Goal of the exercise: Return all lines below containing the word "first".

== The input

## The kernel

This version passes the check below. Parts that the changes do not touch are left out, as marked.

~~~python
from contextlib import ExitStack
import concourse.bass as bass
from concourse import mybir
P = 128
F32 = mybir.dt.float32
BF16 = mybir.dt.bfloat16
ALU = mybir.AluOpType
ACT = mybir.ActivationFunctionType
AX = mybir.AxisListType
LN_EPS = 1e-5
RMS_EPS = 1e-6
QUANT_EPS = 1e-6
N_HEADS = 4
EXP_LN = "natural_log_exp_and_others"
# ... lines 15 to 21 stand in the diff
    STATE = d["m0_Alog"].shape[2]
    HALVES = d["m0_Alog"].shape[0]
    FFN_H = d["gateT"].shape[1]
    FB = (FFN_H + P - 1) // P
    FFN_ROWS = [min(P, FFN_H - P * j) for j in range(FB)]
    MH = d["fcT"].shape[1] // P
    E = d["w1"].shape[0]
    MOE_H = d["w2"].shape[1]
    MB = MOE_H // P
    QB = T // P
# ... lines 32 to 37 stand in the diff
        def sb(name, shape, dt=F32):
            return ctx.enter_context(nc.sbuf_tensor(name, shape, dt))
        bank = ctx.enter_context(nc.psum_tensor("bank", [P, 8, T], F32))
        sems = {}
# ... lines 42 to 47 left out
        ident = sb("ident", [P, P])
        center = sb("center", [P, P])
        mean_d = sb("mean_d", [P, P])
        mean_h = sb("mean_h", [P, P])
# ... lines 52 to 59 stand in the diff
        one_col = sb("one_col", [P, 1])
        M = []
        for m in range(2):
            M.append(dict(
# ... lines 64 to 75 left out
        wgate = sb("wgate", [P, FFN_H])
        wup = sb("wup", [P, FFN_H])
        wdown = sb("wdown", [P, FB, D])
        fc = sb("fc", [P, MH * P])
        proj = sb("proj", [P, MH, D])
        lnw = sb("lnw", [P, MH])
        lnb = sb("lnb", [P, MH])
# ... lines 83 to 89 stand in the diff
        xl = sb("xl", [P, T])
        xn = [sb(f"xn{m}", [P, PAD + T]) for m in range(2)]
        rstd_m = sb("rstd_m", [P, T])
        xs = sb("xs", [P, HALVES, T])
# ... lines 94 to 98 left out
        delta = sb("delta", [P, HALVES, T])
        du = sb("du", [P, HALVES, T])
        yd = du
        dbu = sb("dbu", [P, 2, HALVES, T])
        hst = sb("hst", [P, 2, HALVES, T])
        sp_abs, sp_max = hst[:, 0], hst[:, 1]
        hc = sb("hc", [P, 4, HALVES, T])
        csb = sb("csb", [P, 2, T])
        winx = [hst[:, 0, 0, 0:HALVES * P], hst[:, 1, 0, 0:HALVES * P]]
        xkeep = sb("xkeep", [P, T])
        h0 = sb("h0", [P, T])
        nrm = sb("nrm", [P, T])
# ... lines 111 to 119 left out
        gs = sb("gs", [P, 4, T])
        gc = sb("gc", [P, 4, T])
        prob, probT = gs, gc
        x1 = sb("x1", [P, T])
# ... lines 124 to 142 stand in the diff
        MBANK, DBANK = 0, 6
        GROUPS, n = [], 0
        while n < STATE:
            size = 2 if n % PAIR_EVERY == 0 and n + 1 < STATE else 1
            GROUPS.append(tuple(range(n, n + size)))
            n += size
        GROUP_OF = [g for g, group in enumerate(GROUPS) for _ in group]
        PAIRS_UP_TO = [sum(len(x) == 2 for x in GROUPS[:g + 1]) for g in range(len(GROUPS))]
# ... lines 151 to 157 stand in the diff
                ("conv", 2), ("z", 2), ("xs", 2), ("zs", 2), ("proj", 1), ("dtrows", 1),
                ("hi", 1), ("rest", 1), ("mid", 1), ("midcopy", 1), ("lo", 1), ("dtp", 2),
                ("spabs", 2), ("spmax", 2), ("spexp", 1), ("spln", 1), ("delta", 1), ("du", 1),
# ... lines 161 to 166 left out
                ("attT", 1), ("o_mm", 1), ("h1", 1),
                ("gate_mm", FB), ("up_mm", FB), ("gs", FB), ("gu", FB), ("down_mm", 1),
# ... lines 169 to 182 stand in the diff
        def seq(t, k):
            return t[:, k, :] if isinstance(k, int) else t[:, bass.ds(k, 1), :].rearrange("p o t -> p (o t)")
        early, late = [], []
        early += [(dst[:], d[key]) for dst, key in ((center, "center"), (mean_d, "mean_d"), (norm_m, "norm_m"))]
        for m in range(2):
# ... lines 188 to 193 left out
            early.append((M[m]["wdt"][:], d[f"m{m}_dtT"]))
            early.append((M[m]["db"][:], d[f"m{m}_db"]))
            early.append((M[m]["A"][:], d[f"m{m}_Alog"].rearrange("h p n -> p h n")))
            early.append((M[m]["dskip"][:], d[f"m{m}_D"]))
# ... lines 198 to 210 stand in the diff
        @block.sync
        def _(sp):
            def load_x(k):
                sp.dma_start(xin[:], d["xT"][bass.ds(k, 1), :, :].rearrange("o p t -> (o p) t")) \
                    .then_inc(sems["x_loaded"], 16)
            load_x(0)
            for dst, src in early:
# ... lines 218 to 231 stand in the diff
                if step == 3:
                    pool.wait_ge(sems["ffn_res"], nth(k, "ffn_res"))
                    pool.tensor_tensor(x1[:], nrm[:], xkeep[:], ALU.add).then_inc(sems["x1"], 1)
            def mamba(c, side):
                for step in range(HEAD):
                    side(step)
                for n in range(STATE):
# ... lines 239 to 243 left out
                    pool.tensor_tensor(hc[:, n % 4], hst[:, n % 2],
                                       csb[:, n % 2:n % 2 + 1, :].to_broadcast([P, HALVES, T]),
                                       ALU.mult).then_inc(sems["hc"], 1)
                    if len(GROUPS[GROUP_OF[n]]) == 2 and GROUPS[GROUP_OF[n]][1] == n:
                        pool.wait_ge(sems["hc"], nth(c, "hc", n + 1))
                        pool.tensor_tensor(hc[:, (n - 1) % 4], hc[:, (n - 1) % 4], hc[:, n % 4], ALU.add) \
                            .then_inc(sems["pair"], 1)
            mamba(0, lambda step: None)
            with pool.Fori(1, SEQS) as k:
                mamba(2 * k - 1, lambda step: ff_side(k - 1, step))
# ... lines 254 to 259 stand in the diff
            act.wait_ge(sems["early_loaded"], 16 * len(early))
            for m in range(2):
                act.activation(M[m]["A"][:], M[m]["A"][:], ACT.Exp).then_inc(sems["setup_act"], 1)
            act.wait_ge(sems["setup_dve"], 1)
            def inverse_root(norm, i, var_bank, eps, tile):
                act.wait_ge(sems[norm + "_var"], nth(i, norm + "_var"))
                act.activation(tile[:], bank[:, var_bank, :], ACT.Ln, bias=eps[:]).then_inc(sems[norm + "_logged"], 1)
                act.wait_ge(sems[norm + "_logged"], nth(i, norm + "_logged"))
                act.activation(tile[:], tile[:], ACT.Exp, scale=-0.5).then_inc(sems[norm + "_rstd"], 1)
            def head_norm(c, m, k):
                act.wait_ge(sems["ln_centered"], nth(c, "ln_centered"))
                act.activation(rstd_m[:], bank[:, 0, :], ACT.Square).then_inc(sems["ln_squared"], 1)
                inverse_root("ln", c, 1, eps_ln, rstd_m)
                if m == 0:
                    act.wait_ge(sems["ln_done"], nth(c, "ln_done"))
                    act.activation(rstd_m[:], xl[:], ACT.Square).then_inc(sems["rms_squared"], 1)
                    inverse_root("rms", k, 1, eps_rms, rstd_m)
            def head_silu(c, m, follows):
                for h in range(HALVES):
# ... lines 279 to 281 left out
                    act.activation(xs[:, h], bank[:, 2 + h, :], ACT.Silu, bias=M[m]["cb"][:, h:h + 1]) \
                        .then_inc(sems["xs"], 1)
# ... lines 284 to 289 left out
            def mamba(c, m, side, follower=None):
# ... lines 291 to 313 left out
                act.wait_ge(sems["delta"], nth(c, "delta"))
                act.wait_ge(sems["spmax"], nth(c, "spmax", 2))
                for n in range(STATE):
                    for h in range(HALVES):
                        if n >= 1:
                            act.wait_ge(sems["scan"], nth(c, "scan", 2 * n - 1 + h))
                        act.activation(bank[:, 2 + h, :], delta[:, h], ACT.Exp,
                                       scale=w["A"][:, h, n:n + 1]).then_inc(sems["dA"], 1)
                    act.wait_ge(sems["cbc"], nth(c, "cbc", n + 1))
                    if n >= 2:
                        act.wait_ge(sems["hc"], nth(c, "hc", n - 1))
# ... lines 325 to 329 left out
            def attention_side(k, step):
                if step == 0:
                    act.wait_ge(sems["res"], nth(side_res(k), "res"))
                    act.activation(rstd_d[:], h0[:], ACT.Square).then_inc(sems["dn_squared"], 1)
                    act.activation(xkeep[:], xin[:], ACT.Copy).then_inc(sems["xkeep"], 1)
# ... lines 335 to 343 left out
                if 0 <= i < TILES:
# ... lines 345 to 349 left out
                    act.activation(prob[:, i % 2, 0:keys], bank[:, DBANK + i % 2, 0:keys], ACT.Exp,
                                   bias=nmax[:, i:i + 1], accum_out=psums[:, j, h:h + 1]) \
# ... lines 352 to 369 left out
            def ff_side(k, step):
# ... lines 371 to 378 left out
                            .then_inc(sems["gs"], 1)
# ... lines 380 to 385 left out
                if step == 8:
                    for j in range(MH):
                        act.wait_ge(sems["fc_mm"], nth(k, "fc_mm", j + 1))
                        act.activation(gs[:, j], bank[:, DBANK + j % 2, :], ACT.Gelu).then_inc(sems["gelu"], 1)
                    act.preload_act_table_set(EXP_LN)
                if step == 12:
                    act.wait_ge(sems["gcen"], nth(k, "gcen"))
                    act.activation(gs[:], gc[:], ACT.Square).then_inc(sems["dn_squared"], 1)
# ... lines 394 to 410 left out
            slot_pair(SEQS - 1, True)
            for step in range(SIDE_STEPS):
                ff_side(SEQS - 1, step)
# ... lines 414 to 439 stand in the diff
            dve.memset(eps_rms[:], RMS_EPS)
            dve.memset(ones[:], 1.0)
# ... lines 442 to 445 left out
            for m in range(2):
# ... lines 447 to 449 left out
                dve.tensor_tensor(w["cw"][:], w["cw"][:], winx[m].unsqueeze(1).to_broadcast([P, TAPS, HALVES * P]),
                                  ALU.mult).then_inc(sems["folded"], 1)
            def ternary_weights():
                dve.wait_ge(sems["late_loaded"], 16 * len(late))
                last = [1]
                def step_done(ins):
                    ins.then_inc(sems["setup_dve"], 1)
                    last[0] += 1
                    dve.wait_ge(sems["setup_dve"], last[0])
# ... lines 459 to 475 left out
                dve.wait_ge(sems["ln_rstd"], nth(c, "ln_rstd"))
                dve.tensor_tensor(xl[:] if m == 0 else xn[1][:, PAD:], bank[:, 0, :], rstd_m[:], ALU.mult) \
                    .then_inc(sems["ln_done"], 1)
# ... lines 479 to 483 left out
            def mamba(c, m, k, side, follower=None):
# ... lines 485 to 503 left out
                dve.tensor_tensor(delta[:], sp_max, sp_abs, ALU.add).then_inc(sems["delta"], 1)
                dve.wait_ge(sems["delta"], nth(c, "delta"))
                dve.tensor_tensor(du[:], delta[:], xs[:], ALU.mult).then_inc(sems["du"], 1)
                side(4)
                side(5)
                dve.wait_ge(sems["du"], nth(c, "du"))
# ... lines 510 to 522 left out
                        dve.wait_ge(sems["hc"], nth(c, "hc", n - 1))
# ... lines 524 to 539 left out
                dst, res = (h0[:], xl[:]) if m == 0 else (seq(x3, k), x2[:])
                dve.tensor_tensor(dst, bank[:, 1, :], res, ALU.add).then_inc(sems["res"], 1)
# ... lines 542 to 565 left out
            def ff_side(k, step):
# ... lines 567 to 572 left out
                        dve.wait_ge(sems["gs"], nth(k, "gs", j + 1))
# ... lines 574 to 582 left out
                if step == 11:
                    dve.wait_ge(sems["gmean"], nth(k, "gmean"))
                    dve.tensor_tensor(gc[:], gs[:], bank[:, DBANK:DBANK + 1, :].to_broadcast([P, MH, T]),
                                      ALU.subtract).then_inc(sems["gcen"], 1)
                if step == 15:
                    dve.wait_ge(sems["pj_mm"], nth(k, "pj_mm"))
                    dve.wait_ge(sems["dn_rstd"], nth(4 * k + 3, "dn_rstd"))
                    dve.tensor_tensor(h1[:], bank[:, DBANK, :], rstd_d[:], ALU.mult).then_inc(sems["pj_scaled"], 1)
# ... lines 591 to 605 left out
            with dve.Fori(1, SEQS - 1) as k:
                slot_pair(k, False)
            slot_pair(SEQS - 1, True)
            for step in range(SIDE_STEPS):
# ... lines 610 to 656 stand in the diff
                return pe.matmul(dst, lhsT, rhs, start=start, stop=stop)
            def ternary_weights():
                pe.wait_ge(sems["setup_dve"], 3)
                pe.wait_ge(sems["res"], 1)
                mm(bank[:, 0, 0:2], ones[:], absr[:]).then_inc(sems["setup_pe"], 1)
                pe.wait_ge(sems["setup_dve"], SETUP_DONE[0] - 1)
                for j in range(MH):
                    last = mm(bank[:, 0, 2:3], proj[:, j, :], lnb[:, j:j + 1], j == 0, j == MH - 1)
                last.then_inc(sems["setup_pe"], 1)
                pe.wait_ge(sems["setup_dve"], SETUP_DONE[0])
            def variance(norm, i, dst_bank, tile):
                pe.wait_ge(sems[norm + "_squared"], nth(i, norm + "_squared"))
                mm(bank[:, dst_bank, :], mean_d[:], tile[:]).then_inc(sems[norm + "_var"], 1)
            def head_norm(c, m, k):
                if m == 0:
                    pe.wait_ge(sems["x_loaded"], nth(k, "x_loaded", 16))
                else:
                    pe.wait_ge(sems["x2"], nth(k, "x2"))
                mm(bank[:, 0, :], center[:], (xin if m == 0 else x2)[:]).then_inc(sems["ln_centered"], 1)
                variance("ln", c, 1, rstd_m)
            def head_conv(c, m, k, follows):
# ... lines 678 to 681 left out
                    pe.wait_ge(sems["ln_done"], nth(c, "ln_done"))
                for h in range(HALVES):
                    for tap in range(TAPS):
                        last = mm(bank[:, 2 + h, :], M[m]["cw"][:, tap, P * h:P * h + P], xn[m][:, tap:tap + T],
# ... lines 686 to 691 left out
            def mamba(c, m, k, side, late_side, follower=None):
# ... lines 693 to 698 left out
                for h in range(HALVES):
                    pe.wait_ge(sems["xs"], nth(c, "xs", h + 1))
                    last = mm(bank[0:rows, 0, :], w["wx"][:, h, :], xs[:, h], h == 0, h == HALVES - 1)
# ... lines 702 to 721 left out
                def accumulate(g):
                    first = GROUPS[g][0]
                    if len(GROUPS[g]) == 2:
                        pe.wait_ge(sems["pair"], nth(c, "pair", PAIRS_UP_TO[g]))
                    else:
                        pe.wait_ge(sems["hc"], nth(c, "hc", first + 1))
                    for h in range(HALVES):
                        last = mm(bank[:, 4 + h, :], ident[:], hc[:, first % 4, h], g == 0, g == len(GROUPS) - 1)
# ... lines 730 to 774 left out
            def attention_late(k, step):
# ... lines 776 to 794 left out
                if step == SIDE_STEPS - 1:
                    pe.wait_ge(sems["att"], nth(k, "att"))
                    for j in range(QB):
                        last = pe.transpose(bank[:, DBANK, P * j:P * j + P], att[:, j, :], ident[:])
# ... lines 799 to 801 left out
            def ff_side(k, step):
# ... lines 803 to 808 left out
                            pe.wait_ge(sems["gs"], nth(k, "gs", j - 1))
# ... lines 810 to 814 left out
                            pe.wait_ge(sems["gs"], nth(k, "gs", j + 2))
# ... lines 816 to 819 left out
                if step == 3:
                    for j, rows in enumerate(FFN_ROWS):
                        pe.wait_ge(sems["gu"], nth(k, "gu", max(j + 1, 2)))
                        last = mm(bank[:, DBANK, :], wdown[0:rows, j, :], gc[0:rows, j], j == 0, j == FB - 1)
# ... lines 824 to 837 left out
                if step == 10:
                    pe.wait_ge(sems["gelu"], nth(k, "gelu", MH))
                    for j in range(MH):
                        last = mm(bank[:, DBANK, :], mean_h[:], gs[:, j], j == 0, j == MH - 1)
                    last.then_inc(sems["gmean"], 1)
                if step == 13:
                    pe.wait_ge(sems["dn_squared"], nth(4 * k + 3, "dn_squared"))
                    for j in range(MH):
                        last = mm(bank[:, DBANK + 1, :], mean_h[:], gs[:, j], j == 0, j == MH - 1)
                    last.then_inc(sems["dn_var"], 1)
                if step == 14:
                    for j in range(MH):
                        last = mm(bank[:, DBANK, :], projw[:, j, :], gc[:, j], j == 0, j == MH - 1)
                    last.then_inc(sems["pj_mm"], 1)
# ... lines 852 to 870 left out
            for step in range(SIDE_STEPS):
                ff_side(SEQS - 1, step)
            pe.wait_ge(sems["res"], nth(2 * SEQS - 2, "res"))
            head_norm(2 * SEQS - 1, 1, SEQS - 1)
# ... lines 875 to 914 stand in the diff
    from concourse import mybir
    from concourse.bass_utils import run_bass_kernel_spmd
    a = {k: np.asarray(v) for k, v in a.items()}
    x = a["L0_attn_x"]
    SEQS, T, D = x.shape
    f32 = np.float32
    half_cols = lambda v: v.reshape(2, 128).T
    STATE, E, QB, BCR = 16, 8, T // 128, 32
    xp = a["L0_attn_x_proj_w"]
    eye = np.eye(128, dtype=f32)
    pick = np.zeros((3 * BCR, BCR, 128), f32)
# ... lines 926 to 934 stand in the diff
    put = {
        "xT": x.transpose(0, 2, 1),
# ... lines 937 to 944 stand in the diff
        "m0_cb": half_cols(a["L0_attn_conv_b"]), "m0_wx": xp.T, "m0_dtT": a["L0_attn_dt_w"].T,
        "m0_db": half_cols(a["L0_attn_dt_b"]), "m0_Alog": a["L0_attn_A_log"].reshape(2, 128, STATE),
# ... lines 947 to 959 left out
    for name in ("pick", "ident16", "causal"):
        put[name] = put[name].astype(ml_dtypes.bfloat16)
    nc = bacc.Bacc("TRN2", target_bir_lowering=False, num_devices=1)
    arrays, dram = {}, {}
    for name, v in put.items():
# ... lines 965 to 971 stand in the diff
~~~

====

Response to the exercise:
                    first = GROUPS[g][0]
                        pe.wait_ge(sems["hc"], nth(c, "hc", first + 1))
                        last = mm(bank[:, 4 + h, :], ident[:], hc[:, first % 4, h], g == 0, g == len(GROUPS) - 1)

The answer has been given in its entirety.